In this occasional series, we ask instructors to discuss how they engage students in the great questions of our time.
Mythology
Stephen Dobranski
Professor
Department of English
Q. In a nutshell, what is this class about?
A. We study classical mythology and examine how it developed in the works of later writers, including a few fairly recent ones. The broader goal is to think about the ways that the literature we inherit is alive. Why—and how—do some stories get re-told? Why and how are they changed?
The course begins with Virgil’s “Aeneid” and Ovid’s “Metamorphoses,” which we read in their entirety in English. In the second half of the semester, we then study how those myths are re-used in works ranging from Dante’s “Inferno” to Rick Riordan’s “The Lightning Thief” (a 2005 fantasy/adventure novel).
Q. What are some goals you set for your students?
A. As in all my classes, I want to help students become more critical readers and thinkers—to understand a text, whether a book or a movie or a graphic novel, as a series of choices that can and should be questioned and analyzed.
So in this class, when we are studying “Paradise Lost,” why might the author have wanted to depict Satan as a classical hero like Aeneas or Achilles? Or, when we are discussing the graphic novel “Wonder Woman” by Brian Azzarello and Cliff Chiang, what does the depiction of the god of war as an old, tired, and shoeless man imply?
I also want students in this class to think about the motives and challenges of myth-making, and to analyze the elements that might make some myths more successful and long-lasting than others.
Q. Which aspects of your class do you think your students find most interesting?
A. Students are usually surprised by how contemporary and progressive classical literature can feel. They don’t expect to encounter stories in Ovid’s “Metamorphoses” about characters with fluid gender identities or stories focusing on same-sex attraction. Ovid and Virgil speak to our current cultural moment even as they offer a revealing window into the writers’ own lives and times.
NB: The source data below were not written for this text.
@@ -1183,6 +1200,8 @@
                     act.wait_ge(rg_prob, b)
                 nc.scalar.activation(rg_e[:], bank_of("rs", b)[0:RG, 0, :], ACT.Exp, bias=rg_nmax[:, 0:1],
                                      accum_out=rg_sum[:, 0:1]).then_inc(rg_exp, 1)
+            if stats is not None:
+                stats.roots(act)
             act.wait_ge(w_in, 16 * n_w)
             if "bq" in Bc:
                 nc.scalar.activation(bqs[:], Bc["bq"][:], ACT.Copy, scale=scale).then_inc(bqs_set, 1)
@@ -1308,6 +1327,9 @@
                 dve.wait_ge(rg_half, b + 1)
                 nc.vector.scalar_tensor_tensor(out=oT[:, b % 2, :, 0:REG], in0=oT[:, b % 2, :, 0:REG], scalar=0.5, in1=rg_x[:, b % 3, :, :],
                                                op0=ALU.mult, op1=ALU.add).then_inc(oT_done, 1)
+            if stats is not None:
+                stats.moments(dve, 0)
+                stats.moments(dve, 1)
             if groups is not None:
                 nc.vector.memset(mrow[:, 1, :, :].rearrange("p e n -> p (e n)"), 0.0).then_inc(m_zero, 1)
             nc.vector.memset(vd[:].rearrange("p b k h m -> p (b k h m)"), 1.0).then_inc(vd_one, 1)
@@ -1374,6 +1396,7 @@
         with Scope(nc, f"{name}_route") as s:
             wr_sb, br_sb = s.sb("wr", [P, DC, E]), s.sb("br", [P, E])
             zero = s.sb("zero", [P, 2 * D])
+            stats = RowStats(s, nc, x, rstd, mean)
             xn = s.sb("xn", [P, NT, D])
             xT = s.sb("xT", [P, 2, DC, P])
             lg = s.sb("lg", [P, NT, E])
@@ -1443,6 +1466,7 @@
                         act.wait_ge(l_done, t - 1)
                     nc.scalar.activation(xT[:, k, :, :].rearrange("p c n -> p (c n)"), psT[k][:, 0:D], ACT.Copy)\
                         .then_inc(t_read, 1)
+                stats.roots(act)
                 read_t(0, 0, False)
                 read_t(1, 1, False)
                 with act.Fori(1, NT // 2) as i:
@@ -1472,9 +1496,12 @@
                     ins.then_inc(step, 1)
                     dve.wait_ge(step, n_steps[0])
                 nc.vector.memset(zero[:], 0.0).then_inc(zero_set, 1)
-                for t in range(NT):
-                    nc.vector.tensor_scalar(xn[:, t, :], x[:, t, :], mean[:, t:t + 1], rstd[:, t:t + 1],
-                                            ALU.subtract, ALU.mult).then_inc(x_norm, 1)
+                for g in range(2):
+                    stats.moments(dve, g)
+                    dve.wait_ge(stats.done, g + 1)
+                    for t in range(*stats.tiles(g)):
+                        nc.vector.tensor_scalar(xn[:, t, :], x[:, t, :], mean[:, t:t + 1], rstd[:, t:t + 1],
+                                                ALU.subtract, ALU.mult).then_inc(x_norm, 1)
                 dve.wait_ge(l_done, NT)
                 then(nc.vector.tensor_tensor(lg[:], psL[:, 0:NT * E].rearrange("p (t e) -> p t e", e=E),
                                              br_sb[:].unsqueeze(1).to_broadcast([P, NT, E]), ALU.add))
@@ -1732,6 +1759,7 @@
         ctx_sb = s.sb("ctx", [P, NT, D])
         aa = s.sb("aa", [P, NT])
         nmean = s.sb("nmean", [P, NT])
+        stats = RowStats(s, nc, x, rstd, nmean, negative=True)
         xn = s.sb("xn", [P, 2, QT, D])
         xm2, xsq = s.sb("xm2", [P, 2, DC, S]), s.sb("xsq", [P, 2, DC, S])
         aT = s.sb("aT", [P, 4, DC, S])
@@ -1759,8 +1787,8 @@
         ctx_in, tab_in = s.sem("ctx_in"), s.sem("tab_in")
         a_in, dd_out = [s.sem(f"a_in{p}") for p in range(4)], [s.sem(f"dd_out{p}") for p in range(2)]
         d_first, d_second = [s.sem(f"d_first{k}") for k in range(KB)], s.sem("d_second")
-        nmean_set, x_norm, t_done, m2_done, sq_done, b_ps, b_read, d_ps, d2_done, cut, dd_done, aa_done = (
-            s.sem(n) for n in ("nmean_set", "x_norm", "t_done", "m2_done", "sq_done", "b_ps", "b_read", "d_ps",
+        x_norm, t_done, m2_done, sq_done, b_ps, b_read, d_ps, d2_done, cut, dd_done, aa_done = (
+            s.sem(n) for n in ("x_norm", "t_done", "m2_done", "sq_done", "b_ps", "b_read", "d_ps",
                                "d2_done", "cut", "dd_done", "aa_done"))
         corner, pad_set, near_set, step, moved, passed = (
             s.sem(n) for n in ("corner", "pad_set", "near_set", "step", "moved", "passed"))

Other stories that we discuss from antiquity deal with the difficulty of balancing your personal goals and desires with other people’s expectations for you. Or, in the case of “Aeneid,” how do you balance civic responsibility with your personal happiness? How much control does each of us ultimately have over our own lives? Do we believe in fate? Free will? Chance? The stories that we are studying pose important questions that often resonate for students once they recognize that these works are not time-bound.
Q. How did you become interested in teaching this subject?
A. This course grew out of my own scholarship. Most of my research focuses on early modern British literature, and the works from that period are steeped in classical literature and learning. Some writers use myth as a poetic shorthand, as a way of quickly conveying a complex idea to their readers. They compare a boy to Narcissus or introduce a character by alluding to Dido, and immediately their readers had a clear set of associations and expectations for those figures.
I started noticing how classical allusions and stories were still showing up in our contemporary art, whether in the Marvel movies, pop songs like Lady Gaga’s “Venus,” or video games and commercials.
Q. What’s the most unique — or challenging — assignment that you give to students in this class?
A. For one of the assignments, students have to re-write a story from antiquity but set it in the twenty-first century. The assignment challenges students to think about the work that myths do. Why re-tell a specific story?
So a student might choose the story of Icarus, who failed to heed his father’s advice and who did not show moderation. He flew too close to the sun, and when the wax that held on his wings melted, he fell into the ocean and drowned. The student must decide how they will adapt that story for readers today: maybe they will tell a story of a boy named Ike who didn’t show moderation in a different way.
The story that the student writes should demonstrate both an understanding of the original myth’s meaning and their own creativity in re-making the myth for a new generation of readers.